Pobres

Ramón Pernas
Ramón Pernas NORDÉS

OPINIÓN

10 oct 2015 . Actualizado a las 05:00 h.

Todos los pobres no son mendigos, aunque todos los mendigos son pobres. Hay una cierta dignidad en el ejercicio de la pobreza, un señorío atávico en la formulación última de la tarea mendicante, pero por encima de lecturas románticas está el fracaso de una sociedad que expulsa a sus miembros a las tinieblas exteriores, condenándolos al hambre y a la exclusión. Cada informe de Cáritas acerca de la pobreza es una puñalada certera en el corazón de una sociedad que se reclama capaz de satisfacer las demandas sociales de sus ciudadanos.

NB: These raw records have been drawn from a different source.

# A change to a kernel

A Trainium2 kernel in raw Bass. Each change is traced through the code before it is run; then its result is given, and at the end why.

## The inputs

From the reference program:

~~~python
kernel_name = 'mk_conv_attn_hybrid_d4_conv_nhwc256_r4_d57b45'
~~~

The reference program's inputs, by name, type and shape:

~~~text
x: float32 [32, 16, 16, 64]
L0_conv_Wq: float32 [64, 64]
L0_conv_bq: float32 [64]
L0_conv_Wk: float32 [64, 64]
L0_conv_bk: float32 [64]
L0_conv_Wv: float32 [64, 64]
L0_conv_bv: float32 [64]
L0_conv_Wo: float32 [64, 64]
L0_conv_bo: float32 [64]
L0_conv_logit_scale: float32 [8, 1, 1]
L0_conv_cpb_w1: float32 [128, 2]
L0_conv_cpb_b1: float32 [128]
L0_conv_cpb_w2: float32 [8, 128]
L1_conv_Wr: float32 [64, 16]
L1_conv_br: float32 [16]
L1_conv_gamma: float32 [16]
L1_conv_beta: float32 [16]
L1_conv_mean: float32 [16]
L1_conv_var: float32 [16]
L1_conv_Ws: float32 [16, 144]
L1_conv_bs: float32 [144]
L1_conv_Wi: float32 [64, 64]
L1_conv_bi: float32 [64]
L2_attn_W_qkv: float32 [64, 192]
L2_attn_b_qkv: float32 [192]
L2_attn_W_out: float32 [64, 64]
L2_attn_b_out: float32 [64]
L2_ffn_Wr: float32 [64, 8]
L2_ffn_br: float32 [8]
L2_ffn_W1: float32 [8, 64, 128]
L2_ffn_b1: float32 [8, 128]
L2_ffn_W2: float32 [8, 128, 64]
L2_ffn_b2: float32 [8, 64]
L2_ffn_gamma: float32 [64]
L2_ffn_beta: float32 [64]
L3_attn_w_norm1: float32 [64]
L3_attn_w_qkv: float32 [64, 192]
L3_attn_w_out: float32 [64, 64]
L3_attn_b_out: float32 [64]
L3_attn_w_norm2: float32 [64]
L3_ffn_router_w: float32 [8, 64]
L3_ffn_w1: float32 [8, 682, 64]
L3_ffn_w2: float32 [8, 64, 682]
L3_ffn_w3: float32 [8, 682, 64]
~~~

Cuatro millones de desempleados son una losa sobre los indicadores amables de la macroeconomía cegata, incapaz de mirar sobre las víctimas de un capitalismo inhumano, enquistado en los ratios económicos de una sociedad que no quiere mirar la paja en el ojo propio.

El dato reside en las colas de indigentes, de parados, de emigrantes, de excluidos que cada día acuden a los comedores de cocinas económicas, de oenegés civiles, de instituciones religiosas o a los bancos de alimentos procurando la sopa de los pobres o el lote de leche, galletas y aceite para ir tirando.

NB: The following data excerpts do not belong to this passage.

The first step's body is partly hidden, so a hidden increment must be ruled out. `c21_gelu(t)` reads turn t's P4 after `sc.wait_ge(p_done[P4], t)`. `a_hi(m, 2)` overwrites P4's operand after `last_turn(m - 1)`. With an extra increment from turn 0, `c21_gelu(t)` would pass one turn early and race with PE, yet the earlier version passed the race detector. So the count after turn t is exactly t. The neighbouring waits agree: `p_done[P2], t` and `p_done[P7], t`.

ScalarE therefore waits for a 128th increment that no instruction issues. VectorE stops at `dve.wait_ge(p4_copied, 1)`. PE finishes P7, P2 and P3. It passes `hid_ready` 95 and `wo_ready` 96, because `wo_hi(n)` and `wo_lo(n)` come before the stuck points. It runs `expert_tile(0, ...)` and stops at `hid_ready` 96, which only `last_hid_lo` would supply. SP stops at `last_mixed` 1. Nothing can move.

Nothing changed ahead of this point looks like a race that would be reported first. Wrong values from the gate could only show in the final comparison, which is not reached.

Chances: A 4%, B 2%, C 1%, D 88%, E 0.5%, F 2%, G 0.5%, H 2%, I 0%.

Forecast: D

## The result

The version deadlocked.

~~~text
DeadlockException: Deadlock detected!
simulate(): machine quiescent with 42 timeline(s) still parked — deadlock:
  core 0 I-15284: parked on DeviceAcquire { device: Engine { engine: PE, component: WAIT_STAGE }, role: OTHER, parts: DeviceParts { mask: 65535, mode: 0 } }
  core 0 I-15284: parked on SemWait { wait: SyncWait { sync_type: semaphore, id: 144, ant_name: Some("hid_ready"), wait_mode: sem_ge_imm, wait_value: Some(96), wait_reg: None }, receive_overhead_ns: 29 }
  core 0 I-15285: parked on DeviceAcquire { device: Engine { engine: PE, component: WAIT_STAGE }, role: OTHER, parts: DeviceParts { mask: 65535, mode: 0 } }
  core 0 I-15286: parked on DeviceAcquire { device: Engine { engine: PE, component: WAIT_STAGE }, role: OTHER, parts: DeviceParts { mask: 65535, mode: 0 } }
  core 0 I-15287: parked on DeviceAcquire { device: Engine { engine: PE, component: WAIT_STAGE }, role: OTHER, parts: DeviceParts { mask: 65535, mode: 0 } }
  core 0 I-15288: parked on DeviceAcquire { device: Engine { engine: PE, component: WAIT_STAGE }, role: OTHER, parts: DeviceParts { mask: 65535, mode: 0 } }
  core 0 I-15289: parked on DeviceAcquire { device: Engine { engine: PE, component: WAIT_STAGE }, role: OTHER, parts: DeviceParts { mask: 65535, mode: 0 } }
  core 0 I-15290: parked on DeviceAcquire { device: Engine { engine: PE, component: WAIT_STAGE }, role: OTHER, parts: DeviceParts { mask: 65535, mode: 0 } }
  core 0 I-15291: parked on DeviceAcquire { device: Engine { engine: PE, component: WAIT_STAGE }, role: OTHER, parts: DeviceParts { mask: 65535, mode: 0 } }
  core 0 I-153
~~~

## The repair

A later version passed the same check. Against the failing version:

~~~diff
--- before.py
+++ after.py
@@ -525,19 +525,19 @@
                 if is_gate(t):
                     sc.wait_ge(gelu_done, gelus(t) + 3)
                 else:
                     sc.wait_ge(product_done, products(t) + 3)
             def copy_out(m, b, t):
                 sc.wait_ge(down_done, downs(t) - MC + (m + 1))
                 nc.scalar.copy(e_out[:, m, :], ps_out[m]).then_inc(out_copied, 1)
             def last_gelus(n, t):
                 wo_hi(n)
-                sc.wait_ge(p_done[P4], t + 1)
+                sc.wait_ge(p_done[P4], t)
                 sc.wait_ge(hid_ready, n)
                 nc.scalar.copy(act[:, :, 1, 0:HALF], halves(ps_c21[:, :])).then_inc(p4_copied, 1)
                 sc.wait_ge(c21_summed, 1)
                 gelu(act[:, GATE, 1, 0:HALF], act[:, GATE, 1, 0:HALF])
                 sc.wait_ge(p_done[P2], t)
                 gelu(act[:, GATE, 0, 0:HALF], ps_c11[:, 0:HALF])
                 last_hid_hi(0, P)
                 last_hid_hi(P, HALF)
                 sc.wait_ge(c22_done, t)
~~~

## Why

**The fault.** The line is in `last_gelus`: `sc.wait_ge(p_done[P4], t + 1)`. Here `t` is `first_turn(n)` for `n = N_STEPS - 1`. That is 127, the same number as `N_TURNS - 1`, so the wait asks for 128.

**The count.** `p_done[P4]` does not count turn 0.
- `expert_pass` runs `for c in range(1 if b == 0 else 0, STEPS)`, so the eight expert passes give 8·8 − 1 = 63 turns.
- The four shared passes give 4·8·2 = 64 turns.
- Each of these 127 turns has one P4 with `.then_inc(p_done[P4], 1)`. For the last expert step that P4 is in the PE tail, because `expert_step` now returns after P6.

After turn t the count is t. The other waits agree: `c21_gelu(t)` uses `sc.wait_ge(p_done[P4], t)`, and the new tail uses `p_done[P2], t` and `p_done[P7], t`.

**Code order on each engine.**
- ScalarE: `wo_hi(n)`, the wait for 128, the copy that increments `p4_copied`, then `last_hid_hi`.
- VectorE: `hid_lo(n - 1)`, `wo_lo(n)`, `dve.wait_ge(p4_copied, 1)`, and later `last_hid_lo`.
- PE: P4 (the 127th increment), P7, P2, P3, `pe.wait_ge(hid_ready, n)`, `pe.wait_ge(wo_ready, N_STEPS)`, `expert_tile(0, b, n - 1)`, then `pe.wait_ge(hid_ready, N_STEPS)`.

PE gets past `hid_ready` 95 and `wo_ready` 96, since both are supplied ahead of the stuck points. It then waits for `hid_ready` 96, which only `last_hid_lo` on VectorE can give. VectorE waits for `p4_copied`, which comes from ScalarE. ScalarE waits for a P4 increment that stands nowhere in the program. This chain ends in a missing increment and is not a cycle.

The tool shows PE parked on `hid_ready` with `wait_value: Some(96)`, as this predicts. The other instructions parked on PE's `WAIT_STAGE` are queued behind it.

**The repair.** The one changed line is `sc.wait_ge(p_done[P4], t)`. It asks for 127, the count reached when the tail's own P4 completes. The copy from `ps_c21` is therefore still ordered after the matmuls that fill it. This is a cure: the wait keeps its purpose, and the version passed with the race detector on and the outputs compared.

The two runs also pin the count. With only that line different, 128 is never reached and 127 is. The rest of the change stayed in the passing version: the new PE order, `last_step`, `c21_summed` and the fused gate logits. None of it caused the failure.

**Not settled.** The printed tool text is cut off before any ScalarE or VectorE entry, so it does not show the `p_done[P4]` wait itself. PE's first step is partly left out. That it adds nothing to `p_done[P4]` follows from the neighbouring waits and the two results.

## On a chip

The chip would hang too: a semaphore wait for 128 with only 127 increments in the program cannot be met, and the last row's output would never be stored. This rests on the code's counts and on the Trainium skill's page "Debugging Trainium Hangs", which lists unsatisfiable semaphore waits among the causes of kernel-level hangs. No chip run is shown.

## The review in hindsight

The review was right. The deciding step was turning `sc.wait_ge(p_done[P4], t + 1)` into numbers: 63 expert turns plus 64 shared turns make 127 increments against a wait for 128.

Son estadísticas malditas, ejércitos de gente anónima que viven a los costados de una sociedad de la opulencia, en un Estado dual donde los ricos son más ricos y los pobres más pobres. Los pobres son nuestros refugiados interiores, no tienen que traspasar fronteras ni asaltar vallas, son nuestros vecinos desposeídos, nuestros sintecho procurando un cajero, un portal de comercio deshabitado donde cobijarse en las noches de invierno. Son los mendigos de las calles principales de nuestras ciudades y pueblos, un paisaje cotidiano para el que ni siquiera miramos. Son las personas que, detrás de un cartel, imploran una limosna, herederos de aquellos centenares de pobres que, después del desastre de Annual, de la pérdida de Cuba o de la guerra de África, recorrían las ciudades de una España mísera y desharrapada mendigando una moneda arrojada desde un balcón sobre una sábana extendida. Volvemos al lugar adonde no quisimos regresar.

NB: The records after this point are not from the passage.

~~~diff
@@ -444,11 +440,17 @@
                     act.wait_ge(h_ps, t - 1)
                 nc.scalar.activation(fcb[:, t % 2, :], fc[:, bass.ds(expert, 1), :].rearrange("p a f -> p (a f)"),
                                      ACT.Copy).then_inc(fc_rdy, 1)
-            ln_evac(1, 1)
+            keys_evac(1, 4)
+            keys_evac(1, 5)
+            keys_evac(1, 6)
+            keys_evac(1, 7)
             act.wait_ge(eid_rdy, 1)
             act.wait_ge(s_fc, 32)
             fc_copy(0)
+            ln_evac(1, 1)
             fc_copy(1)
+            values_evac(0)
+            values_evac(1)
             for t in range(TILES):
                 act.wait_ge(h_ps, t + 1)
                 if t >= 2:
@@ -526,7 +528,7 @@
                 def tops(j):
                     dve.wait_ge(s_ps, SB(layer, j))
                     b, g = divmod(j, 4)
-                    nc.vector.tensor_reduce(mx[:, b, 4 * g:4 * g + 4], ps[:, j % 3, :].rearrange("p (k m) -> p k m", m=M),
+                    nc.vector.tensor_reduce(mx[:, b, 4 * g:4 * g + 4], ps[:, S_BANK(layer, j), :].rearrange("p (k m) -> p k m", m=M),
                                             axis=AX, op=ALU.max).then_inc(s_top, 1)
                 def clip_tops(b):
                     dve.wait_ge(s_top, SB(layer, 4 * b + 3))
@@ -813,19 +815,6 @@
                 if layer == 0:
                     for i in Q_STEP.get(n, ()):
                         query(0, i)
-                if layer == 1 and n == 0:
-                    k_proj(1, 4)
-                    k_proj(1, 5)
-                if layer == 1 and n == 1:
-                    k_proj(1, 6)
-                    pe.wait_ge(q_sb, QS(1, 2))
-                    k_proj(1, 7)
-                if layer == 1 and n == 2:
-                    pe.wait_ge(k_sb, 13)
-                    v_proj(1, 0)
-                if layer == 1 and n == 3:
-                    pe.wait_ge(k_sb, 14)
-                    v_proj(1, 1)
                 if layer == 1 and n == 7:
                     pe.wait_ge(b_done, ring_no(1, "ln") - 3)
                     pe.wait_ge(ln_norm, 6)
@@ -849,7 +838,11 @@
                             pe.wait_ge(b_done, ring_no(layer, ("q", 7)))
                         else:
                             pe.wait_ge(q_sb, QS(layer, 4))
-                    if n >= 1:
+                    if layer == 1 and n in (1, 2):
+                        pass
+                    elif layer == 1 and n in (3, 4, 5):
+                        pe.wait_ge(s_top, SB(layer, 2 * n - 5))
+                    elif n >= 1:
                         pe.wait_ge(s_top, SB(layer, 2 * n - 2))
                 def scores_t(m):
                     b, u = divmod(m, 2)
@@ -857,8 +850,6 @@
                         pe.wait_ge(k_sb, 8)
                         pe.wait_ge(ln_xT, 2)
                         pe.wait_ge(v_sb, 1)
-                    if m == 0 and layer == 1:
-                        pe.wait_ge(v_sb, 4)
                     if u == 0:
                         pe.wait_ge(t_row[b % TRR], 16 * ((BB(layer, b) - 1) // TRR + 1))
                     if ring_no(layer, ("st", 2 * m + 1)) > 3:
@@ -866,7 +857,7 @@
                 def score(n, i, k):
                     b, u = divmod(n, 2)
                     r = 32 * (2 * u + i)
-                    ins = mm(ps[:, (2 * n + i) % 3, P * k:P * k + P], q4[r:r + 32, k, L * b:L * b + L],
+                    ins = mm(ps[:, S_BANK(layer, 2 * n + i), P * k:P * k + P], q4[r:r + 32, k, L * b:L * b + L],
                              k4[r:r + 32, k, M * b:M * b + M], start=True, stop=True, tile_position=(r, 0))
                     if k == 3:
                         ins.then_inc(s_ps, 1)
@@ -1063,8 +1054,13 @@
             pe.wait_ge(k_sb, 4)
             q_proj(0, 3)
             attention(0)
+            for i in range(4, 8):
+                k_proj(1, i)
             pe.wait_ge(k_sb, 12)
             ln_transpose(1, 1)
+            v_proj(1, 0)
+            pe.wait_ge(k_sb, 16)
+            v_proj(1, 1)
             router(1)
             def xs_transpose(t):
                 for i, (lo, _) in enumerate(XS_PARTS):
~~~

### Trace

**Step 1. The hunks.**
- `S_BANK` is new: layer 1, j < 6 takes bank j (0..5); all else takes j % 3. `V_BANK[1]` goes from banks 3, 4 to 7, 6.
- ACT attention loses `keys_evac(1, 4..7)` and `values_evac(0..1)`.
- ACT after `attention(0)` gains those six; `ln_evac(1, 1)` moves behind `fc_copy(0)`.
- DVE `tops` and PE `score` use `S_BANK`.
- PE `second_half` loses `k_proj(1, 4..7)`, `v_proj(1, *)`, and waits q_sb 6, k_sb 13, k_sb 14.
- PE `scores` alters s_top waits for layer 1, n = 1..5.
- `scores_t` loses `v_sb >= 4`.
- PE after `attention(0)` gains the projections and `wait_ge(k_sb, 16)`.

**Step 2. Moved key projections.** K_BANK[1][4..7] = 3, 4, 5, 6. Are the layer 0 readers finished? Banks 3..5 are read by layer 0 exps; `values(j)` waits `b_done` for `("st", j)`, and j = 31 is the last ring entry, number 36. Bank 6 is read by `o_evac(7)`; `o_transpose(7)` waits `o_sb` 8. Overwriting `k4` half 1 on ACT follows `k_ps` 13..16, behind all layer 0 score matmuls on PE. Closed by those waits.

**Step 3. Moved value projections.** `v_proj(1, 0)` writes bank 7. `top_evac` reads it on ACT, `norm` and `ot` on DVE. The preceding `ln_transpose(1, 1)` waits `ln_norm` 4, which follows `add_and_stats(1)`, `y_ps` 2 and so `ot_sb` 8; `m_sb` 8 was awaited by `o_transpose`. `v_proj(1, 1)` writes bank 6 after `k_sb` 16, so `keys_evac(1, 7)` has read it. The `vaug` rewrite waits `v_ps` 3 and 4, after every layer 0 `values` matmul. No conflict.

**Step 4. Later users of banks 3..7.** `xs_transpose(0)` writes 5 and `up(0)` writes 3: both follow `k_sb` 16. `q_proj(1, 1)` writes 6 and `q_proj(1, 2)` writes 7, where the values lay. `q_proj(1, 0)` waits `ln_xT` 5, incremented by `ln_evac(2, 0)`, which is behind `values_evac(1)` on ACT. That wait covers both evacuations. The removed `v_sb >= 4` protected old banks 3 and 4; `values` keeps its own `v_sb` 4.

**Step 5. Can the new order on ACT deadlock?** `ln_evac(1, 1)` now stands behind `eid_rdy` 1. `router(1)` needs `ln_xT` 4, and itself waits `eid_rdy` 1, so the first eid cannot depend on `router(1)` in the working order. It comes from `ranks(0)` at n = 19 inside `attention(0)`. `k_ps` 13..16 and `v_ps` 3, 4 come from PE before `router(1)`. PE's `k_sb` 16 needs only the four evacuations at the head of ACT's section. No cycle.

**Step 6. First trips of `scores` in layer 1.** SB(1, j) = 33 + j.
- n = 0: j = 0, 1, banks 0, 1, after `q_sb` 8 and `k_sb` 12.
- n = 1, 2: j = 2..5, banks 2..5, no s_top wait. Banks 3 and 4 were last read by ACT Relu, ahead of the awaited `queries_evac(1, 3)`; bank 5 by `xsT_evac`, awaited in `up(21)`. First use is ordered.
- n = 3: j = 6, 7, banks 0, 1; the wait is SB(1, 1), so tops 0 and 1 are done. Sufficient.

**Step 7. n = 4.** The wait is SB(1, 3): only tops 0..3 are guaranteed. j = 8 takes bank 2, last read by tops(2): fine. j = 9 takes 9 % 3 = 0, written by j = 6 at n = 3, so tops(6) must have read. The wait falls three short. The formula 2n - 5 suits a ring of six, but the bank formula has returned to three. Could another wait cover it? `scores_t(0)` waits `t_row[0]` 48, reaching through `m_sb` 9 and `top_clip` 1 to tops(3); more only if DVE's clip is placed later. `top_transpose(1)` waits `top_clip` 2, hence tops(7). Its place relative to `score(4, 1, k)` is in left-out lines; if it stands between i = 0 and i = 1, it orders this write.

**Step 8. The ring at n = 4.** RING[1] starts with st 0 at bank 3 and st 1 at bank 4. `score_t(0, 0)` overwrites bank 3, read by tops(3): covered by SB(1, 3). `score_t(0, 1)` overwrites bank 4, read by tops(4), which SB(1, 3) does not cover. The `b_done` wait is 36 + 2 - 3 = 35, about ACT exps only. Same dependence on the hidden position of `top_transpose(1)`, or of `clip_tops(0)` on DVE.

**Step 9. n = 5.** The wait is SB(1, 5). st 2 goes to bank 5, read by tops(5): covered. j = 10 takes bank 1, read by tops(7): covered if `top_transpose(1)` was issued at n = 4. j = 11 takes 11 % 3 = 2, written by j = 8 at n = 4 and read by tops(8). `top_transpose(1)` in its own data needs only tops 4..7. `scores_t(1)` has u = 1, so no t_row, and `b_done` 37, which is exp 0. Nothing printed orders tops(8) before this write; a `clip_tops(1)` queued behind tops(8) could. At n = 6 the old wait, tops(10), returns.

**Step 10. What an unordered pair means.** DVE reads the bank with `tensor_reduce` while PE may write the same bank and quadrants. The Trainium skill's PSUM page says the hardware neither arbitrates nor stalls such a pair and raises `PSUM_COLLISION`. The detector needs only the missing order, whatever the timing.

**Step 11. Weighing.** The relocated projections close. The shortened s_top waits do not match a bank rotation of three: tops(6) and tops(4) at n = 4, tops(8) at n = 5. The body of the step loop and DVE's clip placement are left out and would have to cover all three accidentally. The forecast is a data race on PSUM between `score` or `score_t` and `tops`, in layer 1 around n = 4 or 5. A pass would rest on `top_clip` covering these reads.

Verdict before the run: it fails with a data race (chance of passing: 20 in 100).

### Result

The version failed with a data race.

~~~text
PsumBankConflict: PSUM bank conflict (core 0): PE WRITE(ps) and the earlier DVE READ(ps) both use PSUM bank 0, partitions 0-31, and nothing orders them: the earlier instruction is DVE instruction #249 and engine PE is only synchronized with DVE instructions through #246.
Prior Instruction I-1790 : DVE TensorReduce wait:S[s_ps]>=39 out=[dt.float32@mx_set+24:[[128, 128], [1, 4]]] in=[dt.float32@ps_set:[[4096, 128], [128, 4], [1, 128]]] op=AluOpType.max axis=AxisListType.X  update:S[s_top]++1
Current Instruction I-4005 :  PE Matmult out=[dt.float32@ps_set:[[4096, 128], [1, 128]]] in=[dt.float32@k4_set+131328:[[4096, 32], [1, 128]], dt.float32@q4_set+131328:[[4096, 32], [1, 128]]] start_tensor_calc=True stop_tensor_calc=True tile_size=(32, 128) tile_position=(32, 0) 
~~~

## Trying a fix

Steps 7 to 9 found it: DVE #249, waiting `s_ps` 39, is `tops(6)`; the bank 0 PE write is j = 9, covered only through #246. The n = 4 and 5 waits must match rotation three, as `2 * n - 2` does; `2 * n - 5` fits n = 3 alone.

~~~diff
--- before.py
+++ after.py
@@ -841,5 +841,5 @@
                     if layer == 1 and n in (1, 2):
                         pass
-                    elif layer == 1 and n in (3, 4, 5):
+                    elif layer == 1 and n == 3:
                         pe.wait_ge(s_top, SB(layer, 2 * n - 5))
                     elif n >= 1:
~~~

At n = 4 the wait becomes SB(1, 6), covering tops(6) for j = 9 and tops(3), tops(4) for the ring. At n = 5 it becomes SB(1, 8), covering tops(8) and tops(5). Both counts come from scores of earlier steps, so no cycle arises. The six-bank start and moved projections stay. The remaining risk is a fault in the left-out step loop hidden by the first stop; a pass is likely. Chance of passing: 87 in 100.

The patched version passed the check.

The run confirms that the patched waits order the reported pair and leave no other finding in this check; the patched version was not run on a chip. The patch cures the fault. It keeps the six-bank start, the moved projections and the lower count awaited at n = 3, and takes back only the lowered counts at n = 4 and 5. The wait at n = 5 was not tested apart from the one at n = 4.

Ya no hay pobres de pedir, mendicantes tullidos ejerciendo su doloroso oficio por ferias y mercados. Es más doloroso porque nace en el seno de una sociedad donde el bienestar fue solo un espejismo. Tenemos que mirar para los lados, para nosotros mismos, pues todos somos víctimas de una sociedad injusta, descompensada e insolidaria. En un país de mendicidad creciente todos somos pobres, y el barco que navegaba con rumbo seguro ha naufragado en los escarpados bajíos de un capitalismo voraz.

Es mortecina la luz que se ve al fin del túnel, es un reflejo intermitente, una linterna que ilumina la salida sin aguantar la intensidad de la luz. Vuelve el otoño. Y con él los fríos. En el local de los cajeros urbanos de muchos bancos, los pobres hacen de la noche su lecho y reniegan de una falsa historia que les han contado y que se resisten a creer. Y es aquí cuando nos damos cuenta de que todos somos pobres.